• Work order
The answer must consist of every line in the data below that holds the word "under".

• Data
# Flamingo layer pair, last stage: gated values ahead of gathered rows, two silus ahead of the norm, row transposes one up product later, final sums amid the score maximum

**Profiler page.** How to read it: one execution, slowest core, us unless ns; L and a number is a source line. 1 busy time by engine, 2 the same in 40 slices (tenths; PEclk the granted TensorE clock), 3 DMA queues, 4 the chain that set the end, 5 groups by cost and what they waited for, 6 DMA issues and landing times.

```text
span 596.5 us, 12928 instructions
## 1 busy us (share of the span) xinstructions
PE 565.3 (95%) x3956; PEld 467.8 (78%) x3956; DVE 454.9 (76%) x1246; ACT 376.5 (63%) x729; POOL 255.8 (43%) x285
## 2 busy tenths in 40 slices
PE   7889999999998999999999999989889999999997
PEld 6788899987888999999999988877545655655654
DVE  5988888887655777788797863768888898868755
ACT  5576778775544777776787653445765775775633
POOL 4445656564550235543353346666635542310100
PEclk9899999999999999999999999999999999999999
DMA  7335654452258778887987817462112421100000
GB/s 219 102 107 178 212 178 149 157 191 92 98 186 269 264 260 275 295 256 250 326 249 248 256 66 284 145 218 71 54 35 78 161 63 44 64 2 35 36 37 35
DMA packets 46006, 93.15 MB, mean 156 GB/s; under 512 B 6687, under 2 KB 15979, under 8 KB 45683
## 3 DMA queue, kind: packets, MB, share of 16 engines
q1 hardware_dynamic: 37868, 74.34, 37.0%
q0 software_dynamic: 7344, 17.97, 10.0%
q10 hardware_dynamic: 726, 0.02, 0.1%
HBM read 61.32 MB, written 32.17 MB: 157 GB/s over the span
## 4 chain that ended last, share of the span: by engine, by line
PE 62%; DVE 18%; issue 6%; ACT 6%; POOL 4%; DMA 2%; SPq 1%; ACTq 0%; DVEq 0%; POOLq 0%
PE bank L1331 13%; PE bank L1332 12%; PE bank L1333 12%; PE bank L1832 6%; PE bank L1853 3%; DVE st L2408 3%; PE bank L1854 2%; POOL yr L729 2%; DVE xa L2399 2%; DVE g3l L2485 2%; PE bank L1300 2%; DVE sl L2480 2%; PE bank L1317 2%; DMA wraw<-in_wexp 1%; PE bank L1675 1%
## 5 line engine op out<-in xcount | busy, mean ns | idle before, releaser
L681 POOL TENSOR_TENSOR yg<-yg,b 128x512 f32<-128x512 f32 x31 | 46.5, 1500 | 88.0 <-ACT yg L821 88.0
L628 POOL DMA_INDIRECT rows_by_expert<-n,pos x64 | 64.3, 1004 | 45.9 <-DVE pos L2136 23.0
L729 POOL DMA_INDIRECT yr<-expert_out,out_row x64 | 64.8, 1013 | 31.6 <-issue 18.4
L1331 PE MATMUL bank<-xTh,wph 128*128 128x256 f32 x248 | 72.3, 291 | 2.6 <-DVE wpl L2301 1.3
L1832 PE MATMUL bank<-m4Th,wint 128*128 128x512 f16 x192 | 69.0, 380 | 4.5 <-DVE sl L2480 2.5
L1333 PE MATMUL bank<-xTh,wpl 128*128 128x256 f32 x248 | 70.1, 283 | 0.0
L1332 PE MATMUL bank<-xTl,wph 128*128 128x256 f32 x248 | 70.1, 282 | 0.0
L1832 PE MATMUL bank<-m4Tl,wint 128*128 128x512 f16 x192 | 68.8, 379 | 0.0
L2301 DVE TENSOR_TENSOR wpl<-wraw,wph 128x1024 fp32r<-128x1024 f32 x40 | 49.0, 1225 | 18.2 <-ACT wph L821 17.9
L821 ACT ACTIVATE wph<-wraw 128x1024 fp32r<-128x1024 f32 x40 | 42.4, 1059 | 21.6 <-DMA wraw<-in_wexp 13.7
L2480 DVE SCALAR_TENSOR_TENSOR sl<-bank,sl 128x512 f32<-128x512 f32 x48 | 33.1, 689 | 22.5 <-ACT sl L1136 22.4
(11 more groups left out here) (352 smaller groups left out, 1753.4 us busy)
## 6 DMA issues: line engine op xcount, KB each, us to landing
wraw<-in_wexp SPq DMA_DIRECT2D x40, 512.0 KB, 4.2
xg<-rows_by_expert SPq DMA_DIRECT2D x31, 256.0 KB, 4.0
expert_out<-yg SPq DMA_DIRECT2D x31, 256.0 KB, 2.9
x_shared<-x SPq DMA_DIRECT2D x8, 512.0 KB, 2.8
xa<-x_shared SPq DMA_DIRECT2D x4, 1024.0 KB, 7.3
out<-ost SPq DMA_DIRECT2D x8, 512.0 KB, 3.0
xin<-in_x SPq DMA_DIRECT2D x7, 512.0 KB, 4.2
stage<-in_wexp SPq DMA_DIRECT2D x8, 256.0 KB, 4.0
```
* * *
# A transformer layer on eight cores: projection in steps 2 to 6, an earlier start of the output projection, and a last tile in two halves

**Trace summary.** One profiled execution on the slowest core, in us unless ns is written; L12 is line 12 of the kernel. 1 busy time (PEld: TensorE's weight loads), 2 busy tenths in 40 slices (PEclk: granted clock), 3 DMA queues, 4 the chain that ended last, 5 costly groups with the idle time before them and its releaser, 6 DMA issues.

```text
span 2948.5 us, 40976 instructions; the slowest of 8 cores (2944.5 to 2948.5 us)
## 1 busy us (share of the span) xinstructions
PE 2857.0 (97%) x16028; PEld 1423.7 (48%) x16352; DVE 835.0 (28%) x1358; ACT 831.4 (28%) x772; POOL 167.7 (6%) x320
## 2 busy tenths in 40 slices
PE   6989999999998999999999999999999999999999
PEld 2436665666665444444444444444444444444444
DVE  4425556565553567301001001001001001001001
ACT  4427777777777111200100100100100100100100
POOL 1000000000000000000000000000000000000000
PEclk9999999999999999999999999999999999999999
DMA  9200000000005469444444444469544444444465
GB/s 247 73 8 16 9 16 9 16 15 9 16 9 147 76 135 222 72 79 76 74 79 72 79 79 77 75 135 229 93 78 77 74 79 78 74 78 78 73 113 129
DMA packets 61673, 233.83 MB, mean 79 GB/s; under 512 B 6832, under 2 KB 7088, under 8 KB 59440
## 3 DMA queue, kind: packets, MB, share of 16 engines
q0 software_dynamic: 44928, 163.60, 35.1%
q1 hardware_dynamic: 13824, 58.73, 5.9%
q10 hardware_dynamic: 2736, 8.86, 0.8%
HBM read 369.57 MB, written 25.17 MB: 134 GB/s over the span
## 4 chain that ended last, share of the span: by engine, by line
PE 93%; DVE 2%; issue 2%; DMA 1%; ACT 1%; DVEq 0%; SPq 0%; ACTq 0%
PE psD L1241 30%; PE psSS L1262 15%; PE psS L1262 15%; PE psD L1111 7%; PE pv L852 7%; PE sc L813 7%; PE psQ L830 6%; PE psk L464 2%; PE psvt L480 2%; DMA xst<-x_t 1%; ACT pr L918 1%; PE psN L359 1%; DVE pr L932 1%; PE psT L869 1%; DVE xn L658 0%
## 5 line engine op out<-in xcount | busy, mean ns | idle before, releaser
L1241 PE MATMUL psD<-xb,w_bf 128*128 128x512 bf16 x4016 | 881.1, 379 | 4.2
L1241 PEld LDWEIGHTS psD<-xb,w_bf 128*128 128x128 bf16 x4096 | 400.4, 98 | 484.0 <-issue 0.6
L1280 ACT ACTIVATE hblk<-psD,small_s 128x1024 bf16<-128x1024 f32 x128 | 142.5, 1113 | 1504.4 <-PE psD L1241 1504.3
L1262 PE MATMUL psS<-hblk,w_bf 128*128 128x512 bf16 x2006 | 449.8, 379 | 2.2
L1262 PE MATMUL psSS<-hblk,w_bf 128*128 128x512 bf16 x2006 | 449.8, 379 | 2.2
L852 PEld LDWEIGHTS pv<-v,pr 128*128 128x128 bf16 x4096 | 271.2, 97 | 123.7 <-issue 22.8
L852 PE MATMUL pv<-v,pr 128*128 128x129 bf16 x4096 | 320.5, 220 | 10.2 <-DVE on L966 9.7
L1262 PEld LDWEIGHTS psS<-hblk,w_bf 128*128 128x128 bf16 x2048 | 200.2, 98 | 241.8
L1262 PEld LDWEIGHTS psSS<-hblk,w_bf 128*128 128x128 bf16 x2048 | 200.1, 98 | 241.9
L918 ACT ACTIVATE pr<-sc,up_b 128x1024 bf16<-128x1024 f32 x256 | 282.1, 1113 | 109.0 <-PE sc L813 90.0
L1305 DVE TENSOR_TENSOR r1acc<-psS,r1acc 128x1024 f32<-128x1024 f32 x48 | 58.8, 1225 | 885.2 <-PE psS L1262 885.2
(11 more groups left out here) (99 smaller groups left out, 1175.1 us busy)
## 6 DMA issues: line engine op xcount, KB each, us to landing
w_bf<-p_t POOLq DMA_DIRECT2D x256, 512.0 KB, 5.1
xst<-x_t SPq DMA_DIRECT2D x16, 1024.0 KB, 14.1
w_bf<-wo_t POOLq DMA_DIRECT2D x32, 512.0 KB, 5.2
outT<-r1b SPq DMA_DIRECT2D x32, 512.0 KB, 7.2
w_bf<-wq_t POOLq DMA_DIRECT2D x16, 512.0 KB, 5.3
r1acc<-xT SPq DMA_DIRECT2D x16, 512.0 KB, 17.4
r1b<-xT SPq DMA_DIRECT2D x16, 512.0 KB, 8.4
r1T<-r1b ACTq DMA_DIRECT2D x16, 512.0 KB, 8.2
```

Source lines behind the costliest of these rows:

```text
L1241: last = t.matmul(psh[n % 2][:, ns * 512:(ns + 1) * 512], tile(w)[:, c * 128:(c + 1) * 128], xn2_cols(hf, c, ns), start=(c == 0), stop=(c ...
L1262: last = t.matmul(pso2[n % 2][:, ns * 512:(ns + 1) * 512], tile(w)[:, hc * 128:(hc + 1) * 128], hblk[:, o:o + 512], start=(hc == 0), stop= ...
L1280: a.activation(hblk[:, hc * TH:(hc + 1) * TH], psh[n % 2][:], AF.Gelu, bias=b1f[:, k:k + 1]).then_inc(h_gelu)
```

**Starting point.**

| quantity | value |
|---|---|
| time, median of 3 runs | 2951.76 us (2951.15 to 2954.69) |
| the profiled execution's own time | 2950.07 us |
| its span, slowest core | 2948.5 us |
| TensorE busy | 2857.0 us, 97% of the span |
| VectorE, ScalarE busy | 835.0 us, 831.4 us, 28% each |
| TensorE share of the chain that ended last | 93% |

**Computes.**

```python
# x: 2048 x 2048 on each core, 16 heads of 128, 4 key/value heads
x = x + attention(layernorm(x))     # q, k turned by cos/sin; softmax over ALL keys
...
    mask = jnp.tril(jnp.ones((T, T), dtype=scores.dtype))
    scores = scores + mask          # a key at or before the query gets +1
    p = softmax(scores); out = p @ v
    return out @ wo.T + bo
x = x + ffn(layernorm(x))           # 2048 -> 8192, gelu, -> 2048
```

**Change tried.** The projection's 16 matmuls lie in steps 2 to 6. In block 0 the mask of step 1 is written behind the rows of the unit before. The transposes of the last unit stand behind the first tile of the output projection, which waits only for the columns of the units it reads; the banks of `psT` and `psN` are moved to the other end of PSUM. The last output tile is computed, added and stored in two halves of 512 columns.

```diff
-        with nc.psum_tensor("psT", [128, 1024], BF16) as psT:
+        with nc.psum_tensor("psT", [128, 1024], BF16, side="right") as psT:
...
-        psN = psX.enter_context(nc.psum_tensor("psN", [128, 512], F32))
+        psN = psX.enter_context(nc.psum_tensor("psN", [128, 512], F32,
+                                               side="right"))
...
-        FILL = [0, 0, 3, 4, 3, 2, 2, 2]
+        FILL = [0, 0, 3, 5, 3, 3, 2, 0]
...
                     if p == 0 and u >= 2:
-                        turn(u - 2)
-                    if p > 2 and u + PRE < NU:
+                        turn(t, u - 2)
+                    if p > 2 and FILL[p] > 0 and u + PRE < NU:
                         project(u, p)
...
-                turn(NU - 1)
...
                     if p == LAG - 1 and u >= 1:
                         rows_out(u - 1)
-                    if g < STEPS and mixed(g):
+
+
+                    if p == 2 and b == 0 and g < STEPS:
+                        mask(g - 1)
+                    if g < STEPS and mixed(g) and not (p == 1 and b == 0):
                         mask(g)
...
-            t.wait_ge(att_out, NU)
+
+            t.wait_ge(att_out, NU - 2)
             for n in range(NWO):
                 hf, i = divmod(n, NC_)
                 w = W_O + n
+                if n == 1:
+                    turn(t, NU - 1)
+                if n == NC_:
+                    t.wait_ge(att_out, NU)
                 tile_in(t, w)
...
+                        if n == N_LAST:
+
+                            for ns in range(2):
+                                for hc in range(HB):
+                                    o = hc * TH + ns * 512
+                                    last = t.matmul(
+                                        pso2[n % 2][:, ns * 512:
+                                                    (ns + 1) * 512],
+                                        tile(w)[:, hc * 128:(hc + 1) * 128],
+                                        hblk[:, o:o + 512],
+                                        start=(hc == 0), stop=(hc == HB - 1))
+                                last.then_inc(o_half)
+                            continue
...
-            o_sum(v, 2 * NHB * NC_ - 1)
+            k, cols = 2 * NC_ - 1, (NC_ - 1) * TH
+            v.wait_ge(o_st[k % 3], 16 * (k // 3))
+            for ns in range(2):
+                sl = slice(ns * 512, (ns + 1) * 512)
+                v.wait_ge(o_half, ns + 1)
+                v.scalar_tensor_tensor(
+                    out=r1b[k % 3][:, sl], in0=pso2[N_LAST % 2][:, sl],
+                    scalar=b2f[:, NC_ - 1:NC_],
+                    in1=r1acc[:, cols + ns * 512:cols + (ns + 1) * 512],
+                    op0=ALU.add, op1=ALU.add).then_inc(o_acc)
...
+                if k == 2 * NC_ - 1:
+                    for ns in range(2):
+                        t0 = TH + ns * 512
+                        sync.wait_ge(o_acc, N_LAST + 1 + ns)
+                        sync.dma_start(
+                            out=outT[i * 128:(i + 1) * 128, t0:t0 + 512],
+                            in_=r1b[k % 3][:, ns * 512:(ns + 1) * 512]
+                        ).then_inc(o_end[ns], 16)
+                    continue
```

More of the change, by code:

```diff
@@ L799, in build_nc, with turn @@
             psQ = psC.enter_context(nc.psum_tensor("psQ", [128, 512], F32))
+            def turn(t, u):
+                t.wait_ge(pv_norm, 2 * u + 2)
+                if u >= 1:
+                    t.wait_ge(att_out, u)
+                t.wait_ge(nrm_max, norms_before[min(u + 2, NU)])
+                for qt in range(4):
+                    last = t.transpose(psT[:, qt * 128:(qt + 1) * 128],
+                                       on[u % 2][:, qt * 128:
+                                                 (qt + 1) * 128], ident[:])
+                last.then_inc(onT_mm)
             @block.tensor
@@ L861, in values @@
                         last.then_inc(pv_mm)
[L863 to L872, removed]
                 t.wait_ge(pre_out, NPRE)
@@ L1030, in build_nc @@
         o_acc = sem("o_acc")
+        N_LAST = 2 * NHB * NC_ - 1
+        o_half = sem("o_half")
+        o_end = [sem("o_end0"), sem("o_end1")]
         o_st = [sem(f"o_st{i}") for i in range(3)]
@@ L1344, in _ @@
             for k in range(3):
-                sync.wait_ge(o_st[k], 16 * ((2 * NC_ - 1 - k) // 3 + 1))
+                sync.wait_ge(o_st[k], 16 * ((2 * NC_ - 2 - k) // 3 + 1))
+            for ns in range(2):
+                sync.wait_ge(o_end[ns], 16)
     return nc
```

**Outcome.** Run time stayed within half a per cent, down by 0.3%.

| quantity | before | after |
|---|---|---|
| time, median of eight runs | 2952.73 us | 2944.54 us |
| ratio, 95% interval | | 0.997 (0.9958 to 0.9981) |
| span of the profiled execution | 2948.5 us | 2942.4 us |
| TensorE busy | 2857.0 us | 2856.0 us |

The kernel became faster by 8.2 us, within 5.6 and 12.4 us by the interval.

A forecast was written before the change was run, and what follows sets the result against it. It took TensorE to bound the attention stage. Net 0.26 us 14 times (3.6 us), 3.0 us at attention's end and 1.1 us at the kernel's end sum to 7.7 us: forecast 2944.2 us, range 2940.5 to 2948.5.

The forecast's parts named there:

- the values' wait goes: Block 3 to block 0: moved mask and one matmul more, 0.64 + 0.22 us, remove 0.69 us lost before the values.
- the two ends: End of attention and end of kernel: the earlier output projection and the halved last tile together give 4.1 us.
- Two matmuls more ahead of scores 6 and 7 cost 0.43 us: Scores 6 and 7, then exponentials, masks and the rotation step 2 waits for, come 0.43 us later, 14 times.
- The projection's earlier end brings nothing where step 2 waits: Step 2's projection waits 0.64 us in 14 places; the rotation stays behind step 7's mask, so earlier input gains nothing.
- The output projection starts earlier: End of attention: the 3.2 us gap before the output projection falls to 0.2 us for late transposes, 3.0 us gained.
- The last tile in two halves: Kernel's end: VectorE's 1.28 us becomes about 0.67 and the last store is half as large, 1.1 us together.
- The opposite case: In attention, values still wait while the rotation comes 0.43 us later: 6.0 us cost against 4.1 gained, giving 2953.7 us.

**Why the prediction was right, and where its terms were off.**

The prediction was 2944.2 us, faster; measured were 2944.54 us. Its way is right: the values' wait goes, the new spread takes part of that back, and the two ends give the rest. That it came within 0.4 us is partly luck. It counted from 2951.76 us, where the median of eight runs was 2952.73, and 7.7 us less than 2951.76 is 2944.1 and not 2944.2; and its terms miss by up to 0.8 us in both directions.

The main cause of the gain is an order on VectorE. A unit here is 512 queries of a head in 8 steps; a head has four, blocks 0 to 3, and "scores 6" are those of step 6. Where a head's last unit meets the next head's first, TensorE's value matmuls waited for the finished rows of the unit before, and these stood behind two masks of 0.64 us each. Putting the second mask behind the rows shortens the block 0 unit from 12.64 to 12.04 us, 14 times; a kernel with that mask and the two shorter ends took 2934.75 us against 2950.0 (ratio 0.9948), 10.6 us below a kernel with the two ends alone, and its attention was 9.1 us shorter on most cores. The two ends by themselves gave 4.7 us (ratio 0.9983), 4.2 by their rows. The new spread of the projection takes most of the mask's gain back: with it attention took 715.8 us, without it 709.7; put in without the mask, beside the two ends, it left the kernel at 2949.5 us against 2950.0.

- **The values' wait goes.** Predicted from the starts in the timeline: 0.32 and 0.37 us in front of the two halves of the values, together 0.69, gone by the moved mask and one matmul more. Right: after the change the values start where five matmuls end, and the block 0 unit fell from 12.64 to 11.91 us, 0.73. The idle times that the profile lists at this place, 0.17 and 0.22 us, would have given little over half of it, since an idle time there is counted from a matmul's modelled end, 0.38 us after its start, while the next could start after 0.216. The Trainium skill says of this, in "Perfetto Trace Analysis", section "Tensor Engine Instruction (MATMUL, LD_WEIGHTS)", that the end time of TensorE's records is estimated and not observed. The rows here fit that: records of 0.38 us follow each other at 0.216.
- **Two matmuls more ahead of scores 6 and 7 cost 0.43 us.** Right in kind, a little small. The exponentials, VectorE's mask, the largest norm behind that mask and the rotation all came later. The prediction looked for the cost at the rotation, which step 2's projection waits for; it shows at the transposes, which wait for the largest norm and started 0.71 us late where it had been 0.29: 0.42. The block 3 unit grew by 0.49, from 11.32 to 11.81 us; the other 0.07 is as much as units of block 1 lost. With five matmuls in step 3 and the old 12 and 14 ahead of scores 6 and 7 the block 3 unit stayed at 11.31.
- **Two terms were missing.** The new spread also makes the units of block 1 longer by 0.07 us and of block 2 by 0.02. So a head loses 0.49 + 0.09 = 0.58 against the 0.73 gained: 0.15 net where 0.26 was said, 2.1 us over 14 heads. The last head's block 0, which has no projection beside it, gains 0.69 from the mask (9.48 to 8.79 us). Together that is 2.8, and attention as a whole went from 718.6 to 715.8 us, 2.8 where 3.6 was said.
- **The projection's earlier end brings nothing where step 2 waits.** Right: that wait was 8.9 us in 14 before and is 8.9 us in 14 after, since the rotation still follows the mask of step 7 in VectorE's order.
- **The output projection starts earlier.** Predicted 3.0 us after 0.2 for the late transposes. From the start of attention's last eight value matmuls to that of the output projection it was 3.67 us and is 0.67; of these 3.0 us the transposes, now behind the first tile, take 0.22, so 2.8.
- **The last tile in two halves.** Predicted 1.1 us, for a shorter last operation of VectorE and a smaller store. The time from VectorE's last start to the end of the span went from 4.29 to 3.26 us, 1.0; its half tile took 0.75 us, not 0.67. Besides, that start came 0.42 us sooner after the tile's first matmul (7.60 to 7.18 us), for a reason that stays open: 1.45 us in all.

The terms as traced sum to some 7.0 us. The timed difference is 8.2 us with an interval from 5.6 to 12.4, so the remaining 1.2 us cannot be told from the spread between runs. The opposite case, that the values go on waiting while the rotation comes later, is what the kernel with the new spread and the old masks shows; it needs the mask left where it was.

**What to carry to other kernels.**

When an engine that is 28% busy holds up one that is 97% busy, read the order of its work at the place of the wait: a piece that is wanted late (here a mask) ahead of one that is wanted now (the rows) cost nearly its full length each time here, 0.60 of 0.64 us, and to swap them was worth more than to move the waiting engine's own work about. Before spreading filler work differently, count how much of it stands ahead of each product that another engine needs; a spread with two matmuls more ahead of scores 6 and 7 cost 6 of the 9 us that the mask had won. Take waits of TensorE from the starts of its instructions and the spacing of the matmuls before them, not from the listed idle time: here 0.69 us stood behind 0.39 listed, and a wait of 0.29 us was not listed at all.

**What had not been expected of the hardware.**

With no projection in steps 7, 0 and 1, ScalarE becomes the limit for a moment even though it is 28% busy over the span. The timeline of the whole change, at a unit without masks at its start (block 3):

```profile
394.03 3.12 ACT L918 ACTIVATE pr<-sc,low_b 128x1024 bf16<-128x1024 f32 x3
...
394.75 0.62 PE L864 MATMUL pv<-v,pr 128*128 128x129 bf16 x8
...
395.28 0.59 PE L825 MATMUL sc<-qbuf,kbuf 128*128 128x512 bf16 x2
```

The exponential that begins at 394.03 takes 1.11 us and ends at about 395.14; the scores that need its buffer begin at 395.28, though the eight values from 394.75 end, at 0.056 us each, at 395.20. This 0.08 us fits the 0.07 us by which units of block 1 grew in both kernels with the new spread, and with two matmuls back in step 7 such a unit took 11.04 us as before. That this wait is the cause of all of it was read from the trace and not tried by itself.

• Answer area
DMA packets 46006, 93.15 MB, mean 156 GB/s; under 512 B 6687, under 2 KB 15979, under 8 KB 45683
DMA packets 61673, 233.83 MB, mean 79 GB/s; under 512 B 6832, under 2 KB 7088, under 8 KB 59440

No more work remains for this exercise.